Heterotrophic Nutrition | Definition, Types And Examples

Heterotrophic Nutrition Definition With Examples
Heterotrophic Nutrition Definition With Examples

Heterotrophic nutrition is carried out by all living beings that need to feed on other beings or organisms, in which organic substances are transformed into nutrients and energy necessary to live. Those who carry heterotrophic nutrition are living beings and organisms such as humans, animals, protozoa, fungi and various bacteria.

Meaning Of Heterotroph

Heterotrophs are much more abundant than autotrophs, which are those that produce their own nutrients from inorganic substances. However, heterotrophic beings do not have the ability to transform inorganic matter into organic matter , so they depend on organic elements synthesized by other organisms.

What is Heterotrophic Nutrition?

Heterotrophic nutrition occurs when heterotrophic beings consume food that is digested and assimilated by the cells of the organism that are responsible for absorbing organic matter, which is converted into nutrients, vitamins, minerals and energy, the latter obtained from proteins, lipids and carbohydrates.

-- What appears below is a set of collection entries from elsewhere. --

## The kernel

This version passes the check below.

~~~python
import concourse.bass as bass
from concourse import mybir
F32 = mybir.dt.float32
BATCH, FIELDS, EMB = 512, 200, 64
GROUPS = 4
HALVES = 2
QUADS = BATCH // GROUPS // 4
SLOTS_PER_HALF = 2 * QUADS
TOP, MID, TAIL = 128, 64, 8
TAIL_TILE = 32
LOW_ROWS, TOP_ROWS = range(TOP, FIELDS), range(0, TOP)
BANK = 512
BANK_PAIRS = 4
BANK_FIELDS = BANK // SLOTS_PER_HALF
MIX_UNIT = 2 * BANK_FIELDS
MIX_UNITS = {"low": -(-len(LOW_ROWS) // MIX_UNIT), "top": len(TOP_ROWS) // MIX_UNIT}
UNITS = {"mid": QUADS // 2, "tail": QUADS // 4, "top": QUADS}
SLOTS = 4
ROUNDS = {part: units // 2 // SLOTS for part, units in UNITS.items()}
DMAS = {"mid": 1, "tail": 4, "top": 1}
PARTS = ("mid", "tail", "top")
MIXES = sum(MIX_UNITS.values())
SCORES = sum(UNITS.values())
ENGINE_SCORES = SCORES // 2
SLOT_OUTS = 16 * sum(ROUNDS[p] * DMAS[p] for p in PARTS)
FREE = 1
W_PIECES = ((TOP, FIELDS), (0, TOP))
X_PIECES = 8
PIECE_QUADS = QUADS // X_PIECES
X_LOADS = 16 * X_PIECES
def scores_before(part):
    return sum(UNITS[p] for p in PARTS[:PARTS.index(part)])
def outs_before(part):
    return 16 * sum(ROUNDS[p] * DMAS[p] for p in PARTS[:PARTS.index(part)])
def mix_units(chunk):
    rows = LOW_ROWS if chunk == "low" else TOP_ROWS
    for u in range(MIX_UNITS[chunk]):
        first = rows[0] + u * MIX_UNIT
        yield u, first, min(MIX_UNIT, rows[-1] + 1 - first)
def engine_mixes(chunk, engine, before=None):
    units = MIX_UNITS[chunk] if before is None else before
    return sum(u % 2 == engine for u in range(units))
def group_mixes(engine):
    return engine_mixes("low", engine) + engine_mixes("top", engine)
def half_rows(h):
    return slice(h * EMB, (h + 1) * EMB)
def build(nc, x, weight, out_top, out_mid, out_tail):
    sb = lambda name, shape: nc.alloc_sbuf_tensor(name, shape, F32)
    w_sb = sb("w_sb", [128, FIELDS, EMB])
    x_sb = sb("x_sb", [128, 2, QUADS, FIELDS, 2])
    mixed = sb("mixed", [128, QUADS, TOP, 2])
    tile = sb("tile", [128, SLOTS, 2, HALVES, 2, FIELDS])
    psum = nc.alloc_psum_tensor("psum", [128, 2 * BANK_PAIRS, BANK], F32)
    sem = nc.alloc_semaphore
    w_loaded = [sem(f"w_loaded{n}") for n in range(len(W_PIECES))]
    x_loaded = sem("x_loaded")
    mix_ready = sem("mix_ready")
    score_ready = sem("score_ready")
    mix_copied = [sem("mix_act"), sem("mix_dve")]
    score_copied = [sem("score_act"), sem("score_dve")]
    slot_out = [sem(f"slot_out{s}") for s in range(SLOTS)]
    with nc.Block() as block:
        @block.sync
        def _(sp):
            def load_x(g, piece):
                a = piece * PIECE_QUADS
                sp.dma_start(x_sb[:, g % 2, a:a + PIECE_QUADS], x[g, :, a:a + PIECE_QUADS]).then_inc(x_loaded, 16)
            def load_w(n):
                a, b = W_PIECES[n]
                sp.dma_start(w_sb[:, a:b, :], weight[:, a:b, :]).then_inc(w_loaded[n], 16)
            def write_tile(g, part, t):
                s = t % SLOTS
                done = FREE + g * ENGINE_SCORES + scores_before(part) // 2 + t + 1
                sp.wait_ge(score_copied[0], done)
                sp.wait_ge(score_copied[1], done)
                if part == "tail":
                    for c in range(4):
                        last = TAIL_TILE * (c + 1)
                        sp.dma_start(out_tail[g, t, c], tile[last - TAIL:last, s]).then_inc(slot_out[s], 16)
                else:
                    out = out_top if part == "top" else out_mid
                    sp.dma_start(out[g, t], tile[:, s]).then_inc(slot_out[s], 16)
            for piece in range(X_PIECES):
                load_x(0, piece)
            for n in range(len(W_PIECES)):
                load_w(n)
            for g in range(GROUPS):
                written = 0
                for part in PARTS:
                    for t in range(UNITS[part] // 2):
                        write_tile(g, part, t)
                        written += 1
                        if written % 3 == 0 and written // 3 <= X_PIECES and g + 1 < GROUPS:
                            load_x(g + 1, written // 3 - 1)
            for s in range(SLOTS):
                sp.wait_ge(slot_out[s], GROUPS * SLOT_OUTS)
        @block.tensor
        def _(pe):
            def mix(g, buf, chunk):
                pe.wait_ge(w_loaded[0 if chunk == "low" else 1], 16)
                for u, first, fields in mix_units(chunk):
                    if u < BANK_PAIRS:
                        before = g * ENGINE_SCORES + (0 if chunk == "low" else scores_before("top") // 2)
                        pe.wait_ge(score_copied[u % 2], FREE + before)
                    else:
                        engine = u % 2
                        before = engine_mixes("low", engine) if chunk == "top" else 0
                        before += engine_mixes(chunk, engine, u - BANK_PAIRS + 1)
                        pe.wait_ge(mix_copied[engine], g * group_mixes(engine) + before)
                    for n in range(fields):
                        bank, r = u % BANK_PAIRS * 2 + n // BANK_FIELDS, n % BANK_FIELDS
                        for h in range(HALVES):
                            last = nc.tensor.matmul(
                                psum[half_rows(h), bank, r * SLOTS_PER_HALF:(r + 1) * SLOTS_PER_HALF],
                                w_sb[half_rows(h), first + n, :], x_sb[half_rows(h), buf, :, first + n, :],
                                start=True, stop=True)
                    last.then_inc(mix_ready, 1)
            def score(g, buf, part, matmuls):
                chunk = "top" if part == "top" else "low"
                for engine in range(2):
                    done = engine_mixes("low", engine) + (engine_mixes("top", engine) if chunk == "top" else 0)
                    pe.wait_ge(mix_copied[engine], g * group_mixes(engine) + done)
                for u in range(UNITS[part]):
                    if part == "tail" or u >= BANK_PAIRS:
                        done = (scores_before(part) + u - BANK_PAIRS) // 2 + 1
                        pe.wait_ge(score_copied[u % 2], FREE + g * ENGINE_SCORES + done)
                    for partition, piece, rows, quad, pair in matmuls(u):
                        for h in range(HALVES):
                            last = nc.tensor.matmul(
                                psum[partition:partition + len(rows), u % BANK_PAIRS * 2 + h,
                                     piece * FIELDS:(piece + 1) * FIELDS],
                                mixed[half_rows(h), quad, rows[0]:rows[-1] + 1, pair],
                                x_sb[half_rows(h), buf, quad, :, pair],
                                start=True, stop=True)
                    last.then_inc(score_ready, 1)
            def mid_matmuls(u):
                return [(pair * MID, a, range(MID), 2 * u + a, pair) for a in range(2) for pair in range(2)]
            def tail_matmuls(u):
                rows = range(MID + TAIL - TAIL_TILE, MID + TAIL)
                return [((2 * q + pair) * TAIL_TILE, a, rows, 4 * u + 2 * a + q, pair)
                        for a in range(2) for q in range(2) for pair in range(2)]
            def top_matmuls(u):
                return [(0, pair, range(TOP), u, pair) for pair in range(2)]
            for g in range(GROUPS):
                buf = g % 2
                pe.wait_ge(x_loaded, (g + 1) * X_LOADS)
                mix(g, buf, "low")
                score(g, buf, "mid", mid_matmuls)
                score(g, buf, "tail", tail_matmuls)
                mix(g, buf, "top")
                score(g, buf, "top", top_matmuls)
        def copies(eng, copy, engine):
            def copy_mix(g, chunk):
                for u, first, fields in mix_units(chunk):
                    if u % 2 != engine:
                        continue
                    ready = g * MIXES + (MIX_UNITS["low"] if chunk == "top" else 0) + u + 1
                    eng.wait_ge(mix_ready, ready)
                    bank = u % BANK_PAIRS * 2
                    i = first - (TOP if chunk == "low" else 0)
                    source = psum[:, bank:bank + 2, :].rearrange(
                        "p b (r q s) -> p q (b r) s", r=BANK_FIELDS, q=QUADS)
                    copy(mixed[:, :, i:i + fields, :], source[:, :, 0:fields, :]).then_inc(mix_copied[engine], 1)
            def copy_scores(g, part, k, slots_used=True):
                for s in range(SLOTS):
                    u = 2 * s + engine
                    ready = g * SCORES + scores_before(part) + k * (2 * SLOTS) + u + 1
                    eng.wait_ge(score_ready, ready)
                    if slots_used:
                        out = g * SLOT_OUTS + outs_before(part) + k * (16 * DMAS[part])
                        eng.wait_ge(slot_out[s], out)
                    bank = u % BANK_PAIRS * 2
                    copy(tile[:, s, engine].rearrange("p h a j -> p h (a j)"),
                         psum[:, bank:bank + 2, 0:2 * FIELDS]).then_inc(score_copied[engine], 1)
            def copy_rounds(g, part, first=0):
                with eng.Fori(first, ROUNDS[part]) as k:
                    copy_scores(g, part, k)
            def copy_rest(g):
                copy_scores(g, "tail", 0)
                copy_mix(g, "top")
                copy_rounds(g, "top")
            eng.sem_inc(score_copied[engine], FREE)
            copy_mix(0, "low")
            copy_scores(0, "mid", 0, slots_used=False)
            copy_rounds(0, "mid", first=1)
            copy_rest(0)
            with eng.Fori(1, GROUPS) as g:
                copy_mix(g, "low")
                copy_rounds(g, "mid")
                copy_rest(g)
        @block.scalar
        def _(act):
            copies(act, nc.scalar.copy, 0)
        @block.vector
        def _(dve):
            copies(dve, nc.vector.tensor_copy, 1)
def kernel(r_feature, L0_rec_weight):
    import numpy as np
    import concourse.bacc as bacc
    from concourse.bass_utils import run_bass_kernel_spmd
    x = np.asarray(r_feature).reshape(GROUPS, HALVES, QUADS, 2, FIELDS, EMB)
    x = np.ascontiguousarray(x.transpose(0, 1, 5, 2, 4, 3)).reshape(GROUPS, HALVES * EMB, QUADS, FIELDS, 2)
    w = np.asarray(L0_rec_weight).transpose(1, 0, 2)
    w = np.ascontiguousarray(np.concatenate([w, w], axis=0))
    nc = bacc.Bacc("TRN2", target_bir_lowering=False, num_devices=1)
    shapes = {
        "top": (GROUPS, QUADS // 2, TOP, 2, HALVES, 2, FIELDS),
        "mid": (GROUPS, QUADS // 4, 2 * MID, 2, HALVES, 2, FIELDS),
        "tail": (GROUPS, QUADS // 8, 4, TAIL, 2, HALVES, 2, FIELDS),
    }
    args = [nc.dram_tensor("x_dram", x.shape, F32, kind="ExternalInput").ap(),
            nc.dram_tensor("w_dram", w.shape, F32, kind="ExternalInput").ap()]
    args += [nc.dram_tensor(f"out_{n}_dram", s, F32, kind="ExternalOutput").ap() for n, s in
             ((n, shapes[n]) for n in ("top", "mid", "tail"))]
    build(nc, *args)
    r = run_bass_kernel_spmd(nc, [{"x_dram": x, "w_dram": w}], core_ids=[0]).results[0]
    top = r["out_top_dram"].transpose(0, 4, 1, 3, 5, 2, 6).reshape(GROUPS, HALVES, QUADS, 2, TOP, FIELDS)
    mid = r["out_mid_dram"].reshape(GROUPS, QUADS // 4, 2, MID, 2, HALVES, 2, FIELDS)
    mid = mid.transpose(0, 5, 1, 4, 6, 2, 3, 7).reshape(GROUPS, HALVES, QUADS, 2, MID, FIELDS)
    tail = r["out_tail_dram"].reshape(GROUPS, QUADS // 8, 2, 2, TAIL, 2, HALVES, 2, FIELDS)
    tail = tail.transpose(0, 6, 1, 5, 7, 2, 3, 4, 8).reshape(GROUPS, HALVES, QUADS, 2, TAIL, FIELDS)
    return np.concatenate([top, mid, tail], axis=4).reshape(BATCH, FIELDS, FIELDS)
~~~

Types of heterotrophic nutrition

There are different types of heterotrophic nutrition depending on how their food is obtained.

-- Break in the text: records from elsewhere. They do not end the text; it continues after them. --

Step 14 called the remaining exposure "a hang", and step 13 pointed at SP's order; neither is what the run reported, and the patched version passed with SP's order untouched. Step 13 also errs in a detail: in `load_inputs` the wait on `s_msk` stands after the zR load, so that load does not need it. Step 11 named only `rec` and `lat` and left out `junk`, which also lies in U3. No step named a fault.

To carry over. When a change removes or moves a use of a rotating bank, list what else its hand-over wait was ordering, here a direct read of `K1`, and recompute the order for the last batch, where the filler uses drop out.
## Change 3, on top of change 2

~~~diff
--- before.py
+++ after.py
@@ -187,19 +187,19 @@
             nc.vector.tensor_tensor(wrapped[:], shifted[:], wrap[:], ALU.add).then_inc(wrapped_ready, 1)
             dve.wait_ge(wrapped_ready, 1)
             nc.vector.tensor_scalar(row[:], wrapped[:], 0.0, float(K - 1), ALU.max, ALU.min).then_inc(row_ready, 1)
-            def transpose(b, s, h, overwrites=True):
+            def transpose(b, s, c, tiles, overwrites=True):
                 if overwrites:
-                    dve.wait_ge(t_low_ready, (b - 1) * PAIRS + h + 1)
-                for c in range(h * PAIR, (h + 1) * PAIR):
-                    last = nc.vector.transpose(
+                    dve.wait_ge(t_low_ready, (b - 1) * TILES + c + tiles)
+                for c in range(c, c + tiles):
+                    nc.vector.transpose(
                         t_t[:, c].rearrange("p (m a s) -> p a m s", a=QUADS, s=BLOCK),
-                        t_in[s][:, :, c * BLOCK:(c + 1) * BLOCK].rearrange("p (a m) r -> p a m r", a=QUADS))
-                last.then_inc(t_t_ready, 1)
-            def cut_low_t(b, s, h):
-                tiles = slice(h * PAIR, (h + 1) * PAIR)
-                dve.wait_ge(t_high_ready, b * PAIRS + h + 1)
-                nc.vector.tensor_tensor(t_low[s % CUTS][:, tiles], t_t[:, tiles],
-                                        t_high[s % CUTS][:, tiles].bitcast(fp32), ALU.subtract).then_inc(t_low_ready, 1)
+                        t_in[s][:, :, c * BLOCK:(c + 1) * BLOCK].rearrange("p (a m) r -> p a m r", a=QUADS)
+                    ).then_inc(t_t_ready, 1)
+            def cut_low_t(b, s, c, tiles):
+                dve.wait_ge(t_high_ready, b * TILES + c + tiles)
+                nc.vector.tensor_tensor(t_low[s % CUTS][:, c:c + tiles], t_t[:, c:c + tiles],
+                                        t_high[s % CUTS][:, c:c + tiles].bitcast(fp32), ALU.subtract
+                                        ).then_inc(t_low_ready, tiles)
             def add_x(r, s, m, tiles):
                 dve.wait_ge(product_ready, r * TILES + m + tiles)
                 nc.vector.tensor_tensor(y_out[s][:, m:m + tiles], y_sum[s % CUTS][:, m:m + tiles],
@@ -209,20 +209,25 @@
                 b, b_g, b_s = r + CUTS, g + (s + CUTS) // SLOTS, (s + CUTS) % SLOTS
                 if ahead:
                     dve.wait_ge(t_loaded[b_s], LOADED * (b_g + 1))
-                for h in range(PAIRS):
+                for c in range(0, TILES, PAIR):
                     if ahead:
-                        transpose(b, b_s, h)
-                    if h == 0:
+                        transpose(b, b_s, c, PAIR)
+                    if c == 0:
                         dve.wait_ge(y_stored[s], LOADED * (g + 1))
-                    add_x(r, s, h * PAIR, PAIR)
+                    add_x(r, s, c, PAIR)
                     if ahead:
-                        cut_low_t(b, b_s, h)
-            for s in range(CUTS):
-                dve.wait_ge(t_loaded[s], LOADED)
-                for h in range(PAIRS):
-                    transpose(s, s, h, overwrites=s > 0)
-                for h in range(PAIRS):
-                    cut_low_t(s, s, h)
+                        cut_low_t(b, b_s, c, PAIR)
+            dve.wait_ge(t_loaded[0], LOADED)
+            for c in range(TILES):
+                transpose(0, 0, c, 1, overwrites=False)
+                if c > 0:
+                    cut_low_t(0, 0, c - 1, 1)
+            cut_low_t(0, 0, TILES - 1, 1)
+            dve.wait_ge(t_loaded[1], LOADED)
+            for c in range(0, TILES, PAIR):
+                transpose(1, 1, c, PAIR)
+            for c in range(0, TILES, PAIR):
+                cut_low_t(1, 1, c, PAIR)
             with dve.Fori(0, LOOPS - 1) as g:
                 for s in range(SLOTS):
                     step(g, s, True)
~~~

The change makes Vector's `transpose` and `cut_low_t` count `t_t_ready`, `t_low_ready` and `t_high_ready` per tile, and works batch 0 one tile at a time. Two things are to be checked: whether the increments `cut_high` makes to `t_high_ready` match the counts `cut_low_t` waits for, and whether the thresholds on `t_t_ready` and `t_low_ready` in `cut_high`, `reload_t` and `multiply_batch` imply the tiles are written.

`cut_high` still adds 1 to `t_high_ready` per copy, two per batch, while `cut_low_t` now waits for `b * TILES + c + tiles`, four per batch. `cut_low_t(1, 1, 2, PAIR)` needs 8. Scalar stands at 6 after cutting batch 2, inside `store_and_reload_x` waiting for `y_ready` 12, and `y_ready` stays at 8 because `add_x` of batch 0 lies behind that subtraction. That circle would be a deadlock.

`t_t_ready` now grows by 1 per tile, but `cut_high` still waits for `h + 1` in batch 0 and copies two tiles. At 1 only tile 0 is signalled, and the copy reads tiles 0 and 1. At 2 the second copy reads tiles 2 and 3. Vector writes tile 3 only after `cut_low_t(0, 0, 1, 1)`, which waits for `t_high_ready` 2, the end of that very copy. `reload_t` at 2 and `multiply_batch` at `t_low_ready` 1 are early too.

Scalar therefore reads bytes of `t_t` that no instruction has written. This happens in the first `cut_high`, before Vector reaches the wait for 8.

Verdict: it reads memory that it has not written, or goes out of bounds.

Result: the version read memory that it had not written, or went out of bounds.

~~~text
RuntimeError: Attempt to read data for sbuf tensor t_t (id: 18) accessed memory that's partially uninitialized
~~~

Types of Heterotrophic Nutrition
Types of Heterotrophic Nutrition


Holozoic nutrition:

It refers to animals that eat all their food. This nutrition occurs in particular in those animals, such as humans, who have a specialized digestive system that allows the intake of solid foods that go through a process of ingestion, digestion and absorption of nutrients.

Saprotrophic nutrition:

It refers to organisms that feed on decaying organic matter or non-living organic remains, for example, bacteria, larvae, fungi, molds, or yeast. This type of nutrition is important because it enables the recycling of organic matter from plants and animals.

Parasitic/parasitism nutrition:

This type of heterotrophic nutrition is characteristic of organisms that feed on other living beings without killing them, for example, worms, lice, ticks, among others.

Heterotrophic Nutrition Examples

Bacteria, fungi, yeast, cows, dogs, humans are all heterotrophs. They all depend on plants and other animals for their food.

Goats, cows and ruminant animals

These animals extract from plants all the organic content necessary to survive and build their own tissues, which serve as sustenance for predators with an exclusively vegetarian diet.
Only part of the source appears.